- **Assignment**
Once the line with "len(TA) + c - 1)" is found in the entries below, print it and each following line exactly, stopping after the line with "dve.wait_ge(ac_act_in, 16 *"; print nothing else.

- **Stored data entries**
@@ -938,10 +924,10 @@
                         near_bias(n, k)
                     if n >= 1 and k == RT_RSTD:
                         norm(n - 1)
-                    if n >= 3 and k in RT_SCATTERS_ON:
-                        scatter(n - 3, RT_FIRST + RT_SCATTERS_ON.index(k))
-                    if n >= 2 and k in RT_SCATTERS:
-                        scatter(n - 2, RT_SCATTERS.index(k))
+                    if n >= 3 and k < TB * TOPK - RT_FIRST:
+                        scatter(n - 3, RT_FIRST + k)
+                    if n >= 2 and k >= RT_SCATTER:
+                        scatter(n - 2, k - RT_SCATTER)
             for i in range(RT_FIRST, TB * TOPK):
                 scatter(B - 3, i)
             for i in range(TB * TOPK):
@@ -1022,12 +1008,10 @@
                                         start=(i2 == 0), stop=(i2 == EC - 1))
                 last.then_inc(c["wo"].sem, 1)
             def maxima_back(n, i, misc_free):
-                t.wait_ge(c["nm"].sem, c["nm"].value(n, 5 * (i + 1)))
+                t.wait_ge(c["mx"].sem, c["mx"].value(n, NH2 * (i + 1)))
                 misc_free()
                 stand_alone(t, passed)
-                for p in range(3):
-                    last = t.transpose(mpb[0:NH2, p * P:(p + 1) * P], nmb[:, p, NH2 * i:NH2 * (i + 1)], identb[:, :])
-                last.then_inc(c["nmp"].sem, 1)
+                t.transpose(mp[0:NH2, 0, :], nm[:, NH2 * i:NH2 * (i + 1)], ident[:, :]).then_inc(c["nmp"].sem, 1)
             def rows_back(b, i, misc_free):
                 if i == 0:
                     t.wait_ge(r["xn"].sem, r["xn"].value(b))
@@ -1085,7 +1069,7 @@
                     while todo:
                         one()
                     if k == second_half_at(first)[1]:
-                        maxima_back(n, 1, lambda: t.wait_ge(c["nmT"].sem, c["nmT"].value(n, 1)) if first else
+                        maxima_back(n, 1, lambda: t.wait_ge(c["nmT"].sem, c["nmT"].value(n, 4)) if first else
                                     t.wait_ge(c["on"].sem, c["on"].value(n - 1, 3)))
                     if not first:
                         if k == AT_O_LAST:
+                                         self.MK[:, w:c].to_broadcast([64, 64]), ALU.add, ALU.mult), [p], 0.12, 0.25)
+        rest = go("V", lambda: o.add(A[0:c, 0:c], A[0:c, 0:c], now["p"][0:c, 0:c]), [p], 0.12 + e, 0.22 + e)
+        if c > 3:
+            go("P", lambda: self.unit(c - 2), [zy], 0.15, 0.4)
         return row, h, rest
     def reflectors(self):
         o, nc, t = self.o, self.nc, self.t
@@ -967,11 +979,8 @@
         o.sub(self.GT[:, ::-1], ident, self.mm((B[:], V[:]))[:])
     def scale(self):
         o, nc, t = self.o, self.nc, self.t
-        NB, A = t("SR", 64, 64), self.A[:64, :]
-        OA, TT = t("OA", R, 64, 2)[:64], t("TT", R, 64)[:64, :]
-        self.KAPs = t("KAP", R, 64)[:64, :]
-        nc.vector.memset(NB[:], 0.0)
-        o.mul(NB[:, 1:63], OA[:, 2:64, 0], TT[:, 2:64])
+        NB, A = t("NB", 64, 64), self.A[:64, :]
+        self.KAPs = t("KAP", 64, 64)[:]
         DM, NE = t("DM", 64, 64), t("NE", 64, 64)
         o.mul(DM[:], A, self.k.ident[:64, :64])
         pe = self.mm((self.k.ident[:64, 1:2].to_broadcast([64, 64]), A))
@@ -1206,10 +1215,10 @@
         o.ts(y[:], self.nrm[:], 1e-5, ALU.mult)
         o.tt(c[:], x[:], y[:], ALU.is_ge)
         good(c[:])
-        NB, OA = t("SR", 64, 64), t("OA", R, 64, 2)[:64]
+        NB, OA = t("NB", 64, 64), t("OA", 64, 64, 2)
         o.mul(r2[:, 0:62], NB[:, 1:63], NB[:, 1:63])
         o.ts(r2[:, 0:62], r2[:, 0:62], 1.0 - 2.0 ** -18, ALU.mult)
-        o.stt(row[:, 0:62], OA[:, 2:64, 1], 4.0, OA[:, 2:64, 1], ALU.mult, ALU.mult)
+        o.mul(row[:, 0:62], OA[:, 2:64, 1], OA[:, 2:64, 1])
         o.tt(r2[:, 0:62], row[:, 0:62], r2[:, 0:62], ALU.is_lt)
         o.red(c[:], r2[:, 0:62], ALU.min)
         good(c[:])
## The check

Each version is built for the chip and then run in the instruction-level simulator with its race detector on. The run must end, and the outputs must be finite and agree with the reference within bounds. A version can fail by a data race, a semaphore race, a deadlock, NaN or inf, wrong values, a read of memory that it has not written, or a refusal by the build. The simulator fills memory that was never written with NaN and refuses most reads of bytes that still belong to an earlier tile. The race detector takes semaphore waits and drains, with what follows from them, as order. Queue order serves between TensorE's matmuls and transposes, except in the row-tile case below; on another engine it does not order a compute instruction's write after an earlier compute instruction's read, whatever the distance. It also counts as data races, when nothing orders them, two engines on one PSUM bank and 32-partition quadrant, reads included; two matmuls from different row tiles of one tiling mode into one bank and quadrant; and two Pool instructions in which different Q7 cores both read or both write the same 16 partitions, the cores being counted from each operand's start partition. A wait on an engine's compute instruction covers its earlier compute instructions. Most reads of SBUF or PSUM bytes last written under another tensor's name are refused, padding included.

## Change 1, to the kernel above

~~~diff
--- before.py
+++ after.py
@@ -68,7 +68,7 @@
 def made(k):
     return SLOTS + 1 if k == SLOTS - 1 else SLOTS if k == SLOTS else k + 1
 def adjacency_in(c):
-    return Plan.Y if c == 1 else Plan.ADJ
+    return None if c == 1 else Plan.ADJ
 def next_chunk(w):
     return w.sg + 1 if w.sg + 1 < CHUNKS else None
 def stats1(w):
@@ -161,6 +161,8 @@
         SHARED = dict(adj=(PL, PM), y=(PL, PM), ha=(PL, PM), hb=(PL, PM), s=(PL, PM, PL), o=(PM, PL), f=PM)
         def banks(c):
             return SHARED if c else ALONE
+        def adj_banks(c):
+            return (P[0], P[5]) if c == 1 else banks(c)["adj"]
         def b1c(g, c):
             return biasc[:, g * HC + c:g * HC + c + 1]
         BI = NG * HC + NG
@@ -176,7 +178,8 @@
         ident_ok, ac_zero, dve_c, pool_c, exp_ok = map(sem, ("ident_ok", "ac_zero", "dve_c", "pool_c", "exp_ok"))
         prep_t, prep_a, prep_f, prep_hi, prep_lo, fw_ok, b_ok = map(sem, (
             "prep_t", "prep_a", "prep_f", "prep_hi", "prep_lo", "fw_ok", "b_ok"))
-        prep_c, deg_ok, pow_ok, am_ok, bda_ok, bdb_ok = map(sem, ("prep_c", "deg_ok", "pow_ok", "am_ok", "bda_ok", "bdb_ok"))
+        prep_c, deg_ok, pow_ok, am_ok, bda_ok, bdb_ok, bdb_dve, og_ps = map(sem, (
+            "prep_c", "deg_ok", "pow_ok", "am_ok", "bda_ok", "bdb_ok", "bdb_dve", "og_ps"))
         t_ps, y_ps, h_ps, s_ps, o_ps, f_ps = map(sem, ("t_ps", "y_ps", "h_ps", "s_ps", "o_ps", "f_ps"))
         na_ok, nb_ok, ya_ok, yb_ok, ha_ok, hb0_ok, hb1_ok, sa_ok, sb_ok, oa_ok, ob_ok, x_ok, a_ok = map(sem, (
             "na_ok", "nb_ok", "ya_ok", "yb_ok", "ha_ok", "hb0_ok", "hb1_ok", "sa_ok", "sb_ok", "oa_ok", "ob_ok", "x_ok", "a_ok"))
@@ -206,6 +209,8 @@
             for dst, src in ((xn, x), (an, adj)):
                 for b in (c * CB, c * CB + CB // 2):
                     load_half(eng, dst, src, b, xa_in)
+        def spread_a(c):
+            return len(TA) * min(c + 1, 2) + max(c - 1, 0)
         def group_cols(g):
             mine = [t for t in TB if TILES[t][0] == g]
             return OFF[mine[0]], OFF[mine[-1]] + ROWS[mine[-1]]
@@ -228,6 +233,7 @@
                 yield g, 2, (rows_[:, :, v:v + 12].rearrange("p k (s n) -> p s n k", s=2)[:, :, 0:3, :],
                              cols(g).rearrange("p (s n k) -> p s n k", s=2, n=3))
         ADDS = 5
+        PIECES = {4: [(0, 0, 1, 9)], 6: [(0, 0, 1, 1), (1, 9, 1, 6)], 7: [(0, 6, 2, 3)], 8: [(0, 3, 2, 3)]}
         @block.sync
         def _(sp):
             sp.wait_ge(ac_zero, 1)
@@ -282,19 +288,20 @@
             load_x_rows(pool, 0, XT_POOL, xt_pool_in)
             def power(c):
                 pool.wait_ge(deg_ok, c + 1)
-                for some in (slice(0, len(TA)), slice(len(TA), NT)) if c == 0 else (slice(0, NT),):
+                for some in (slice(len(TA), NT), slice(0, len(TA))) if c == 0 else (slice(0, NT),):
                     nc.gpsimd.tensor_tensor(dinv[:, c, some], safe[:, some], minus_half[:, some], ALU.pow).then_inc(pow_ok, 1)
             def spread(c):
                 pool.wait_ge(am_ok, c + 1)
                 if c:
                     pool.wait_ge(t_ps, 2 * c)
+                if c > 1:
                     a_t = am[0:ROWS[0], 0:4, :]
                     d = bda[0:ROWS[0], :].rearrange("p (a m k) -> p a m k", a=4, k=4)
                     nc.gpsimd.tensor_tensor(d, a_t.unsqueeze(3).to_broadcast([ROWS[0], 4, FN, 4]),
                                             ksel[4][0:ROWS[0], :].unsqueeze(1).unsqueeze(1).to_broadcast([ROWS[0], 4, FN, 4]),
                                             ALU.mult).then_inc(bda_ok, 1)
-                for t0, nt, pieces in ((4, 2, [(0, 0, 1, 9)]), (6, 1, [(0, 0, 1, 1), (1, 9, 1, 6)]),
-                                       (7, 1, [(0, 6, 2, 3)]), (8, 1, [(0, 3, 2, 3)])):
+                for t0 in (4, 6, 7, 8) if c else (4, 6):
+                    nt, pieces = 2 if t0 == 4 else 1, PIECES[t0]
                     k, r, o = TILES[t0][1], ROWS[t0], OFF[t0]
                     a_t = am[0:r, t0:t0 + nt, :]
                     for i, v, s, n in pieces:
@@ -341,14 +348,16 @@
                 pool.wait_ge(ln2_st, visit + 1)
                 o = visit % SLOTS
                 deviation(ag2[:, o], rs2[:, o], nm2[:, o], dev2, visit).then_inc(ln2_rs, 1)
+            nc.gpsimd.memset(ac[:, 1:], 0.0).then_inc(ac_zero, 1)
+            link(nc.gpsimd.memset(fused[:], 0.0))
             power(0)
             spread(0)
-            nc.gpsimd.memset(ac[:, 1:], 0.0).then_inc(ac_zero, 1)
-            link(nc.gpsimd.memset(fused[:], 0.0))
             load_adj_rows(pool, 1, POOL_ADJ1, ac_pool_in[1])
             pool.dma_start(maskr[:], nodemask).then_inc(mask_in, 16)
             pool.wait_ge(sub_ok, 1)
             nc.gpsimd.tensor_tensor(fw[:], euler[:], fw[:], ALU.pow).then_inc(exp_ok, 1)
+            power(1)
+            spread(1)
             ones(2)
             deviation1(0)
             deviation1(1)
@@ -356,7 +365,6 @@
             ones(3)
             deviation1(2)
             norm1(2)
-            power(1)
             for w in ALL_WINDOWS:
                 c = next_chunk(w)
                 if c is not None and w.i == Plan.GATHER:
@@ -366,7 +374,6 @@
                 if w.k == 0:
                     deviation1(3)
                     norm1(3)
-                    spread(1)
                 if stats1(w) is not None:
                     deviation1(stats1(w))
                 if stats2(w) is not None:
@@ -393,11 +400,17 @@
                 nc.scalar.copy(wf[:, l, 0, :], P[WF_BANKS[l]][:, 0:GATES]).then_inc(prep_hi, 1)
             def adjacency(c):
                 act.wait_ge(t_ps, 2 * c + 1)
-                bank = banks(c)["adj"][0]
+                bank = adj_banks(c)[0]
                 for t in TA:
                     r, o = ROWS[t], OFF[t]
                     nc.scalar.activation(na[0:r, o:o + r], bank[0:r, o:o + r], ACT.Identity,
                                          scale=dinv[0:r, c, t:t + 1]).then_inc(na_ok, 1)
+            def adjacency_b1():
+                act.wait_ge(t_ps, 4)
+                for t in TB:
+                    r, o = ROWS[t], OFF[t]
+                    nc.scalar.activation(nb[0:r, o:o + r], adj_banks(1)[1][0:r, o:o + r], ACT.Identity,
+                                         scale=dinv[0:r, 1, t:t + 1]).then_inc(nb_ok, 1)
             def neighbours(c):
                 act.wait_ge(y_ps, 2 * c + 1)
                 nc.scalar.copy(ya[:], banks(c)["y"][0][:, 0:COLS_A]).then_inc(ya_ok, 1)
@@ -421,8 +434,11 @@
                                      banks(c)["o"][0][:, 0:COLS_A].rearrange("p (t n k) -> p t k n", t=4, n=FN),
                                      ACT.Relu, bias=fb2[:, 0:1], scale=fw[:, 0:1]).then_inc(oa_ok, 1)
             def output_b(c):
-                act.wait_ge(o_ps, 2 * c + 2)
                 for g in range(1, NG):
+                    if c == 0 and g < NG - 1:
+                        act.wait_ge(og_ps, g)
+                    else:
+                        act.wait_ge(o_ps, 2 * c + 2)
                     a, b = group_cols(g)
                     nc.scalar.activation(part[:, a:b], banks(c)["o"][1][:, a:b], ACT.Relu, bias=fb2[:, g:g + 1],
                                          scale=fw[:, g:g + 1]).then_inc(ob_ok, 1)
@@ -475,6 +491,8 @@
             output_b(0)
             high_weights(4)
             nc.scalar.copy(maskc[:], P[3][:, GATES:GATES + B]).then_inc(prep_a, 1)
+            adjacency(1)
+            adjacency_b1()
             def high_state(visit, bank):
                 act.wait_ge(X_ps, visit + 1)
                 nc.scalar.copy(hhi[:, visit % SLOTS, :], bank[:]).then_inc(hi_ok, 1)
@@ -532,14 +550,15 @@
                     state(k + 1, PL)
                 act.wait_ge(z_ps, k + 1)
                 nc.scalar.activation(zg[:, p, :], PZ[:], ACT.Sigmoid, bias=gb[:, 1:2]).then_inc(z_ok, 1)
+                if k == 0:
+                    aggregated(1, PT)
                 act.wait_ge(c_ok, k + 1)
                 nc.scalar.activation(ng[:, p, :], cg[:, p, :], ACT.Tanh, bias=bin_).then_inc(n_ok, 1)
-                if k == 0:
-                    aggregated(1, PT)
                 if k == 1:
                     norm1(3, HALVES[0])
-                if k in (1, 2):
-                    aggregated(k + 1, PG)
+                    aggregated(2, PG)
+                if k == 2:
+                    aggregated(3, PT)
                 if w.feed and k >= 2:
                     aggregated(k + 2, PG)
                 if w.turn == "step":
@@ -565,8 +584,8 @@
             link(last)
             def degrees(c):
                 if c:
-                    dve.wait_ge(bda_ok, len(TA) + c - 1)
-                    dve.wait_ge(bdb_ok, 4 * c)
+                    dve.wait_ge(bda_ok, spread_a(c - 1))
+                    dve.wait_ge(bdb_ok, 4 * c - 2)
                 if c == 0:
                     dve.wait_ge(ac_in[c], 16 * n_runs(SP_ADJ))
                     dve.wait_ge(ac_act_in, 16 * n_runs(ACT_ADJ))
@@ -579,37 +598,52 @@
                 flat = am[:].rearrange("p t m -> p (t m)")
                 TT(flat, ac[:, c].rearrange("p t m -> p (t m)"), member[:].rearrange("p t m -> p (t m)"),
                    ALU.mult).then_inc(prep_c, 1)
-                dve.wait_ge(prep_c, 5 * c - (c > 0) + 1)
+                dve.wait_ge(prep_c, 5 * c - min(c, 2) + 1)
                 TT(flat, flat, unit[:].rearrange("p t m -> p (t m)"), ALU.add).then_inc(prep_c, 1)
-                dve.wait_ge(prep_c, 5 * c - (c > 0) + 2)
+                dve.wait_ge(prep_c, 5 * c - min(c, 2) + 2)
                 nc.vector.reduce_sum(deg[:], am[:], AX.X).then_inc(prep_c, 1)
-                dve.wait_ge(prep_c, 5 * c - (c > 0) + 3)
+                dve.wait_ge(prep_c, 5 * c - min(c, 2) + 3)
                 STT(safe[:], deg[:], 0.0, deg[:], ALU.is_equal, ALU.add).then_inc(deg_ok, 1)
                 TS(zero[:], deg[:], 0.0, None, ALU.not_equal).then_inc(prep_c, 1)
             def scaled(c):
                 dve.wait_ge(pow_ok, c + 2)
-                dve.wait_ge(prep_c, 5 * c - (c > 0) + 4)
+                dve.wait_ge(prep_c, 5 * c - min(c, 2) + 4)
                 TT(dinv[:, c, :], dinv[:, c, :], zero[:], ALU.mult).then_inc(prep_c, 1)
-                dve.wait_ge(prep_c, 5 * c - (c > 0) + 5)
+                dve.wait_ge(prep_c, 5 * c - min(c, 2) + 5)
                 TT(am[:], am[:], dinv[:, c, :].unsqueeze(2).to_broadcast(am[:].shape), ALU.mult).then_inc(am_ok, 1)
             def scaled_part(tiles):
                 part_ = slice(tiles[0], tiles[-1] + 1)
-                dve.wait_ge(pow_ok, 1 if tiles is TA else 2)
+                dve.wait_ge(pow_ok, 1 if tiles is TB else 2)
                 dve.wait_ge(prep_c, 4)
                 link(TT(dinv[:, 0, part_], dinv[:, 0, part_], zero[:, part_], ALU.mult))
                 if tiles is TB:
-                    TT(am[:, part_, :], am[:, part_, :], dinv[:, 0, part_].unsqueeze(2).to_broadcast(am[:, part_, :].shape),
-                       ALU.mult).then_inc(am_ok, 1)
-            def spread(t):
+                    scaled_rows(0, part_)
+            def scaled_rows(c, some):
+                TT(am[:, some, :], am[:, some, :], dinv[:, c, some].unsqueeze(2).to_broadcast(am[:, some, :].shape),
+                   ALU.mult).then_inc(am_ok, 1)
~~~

- **Result for this exercise**
-                    dve.wait_ge(bda_ok, len(TA) + c - 1)
-                    dve.wait_ge(bdb_ok, 4 * c)
+                    dve.wait_ge(bda_ok, spread_a(c - 1))
+                    dve.wait_ge(bdb_ok, 4 * c - 2)
                 if c == 0:
                     dve.wait_ge(ac_in[c], 16 * n_runs(SP_ADJ))
                     dve.wait_ge(ac_act_in, 16 * n_runs(ACT_ADJ))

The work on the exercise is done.